Wednesday, April 14, 2010

Sakura Sweets

The cherry trees are blooming, and that means it's the season for pink pastries in every shop, from traditional Japanese okashiya to fancy French patisseries. Since cherry blossoms are so iconic, this would hardly be surprising except for one seemingly important detail: cherry blossoms aren't actually edible and probably don't taste very good. So what flavor is a sakura sweet supposed to be?
The easy answer is: it depends. In the sakura an-pan at the top, the filling is the typical sweet red bean paste flavored with flower-infused salt, which comes through sour and strong, the taste all the more apparent for being invisible. Sakura mochi, above, don't actually taste any different from ordinary mochi - a spongy rice flour dough (pink, of course, in this case), wrapped around smooth red bean paste - except that they're enclosed in edible sour-pickled cherry leaves and topped with a pickled blossom. It's the tartness of the pickled leaves and flowers that defines any sweets that employ real cherry-blossoms.
Sakura bread? Why not? I didn't buy this, so I can't tell you what it tastes like, but it's certainly pretty and pink. While we're looking at all these labels, a linguistic aside: the character for "sakura," 桜, is one of my favorites. On the left is the character for tree, on the right, the characters for a female and three lines that I like to think of as a crown (though I have no idea what they actually mean).
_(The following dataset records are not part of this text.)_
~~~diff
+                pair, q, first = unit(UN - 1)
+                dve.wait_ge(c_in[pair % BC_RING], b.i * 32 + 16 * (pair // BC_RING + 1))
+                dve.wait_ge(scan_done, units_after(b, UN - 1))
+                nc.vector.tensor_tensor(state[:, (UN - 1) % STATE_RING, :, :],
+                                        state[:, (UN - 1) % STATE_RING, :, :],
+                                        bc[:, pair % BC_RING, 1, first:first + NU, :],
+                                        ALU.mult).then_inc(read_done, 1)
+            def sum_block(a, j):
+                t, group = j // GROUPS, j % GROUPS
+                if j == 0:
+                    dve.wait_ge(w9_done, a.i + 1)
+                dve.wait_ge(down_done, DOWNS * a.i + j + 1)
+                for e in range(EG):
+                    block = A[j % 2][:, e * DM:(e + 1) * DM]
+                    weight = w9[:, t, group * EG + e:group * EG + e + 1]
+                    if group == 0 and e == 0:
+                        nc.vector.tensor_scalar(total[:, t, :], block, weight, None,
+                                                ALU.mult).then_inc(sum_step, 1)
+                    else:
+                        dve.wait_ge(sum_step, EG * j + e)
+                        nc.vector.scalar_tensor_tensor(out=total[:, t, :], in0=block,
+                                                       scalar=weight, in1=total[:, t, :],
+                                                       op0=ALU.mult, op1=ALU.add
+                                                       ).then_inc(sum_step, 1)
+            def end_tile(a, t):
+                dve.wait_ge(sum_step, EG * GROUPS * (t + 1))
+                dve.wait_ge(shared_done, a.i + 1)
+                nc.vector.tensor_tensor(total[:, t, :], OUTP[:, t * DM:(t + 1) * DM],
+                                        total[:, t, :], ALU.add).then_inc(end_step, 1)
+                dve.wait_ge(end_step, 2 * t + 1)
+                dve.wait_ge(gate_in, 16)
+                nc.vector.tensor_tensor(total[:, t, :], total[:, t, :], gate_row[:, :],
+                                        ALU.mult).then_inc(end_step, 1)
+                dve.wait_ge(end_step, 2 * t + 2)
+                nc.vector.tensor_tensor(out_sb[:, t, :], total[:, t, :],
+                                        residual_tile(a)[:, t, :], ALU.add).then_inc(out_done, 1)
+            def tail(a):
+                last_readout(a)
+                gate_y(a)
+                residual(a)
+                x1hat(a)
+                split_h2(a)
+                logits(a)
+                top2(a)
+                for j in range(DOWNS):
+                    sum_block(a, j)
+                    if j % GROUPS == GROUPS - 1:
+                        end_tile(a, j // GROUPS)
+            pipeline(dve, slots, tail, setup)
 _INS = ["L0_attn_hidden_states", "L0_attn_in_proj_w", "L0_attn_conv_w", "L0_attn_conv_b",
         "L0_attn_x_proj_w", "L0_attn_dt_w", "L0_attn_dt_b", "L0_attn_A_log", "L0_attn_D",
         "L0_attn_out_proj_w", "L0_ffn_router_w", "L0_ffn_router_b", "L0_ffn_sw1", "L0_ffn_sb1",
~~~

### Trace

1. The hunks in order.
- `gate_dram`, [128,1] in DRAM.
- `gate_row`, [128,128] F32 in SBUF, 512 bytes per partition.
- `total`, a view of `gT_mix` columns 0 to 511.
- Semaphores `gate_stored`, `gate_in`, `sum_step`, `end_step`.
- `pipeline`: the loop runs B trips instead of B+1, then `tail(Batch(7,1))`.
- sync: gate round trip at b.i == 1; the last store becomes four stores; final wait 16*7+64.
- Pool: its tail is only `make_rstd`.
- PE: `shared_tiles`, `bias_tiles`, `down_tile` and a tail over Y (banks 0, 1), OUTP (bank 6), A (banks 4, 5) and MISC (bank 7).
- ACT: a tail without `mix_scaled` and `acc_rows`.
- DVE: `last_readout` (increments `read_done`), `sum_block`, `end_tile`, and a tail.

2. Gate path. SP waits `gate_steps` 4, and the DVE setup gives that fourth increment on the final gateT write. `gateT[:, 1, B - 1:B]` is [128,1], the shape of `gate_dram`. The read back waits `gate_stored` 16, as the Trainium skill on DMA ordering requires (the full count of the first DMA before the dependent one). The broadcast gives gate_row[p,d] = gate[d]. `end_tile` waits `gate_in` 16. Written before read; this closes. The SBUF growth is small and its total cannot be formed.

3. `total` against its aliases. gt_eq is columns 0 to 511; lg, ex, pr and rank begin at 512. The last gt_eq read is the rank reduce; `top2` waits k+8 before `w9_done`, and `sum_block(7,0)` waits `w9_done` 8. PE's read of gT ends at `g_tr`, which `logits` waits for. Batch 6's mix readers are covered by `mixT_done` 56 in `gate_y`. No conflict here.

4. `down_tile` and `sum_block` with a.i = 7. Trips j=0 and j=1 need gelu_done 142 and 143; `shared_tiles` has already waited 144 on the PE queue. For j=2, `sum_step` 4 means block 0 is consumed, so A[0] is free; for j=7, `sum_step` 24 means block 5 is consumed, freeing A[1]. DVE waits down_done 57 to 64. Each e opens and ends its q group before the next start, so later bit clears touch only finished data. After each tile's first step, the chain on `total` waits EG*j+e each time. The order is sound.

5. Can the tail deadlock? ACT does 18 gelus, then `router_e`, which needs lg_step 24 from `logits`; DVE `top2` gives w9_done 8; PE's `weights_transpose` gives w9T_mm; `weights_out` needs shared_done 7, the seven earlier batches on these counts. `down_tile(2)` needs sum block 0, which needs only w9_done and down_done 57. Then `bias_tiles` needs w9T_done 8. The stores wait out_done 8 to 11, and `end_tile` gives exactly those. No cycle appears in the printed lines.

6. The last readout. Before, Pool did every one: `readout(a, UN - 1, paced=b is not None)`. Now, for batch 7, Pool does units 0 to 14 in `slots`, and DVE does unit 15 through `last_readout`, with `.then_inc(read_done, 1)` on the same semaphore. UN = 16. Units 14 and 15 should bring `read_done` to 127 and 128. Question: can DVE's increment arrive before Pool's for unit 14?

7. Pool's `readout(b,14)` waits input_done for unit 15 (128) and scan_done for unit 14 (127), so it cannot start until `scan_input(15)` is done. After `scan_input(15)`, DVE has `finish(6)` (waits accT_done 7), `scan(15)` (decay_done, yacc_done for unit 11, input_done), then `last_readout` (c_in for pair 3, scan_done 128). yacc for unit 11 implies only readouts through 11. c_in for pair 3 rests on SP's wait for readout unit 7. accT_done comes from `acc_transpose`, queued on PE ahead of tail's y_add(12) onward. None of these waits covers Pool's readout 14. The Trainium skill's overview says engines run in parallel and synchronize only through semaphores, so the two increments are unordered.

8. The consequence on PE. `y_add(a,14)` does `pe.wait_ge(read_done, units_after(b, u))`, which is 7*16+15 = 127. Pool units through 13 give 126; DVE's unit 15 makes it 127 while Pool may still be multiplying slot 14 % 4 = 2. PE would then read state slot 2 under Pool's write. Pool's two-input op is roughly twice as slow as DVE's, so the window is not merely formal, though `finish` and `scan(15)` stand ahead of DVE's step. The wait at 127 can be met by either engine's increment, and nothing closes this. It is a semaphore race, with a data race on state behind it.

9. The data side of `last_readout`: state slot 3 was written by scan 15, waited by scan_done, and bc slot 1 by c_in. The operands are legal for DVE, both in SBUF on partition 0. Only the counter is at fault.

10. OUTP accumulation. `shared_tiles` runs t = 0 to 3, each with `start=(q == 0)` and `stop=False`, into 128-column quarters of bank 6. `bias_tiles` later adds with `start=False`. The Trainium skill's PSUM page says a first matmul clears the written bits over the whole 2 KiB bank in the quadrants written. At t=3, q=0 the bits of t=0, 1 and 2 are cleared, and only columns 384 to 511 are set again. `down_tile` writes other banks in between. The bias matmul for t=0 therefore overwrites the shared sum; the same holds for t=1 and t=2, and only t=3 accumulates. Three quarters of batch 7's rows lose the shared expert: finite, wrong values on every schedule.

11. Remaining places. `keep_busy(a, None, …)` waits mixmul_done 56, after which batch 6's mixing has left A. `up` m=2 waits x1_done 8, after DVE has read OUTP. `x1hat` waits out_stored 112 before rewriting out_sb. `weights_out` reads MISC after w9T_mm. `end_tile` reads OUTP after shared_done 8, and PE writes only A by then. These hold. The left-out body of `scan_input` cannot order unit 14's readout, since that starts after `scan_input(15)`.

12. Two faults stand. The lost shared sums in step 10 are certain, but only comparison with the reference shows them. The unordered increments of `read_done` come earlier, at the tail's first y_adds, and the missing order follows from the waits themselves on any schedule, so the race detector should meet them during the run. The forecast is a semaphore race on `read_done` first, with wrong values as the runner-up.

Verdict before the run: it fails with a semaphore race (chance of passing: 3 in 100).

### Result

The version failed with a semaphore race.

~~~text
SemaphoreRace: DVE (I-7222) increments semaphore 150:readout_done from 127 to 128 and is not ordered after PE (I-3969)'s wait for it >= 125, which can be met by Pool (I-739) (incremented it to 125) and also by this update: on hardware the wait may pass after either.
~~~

It fits together well, and looks so graceful - plus, I like to think of cherry blossoms as being girly.
One of the more unusual interpretations of the cherry blossom pastry is Sadaharu Aoki's Sakura Eclair (note the golden glitter atop the pink icing - nothing but glamour for Monsieur Aoki). On the outside, it's a typical sakura sweet, pretty and puffy and pink.
Inside is where it gets interesting. Rather than the usual pickled leaf or blossom imparting a fragrant, mildly tangy filling, Sadaharu Aoki has a plain vanilla-bean pastry cream jazzed up with a bold dark-pink streak of sour cherry jam. And it's really sour - a surprising contrast with the sticky-sweet pink icing and mild custard cream.

Cherry blossom season is fleeting, and so are these sweets. You have to get them while you can - in a few days the blossoms will be gone, and most of these confections won't be in the shops for much longer.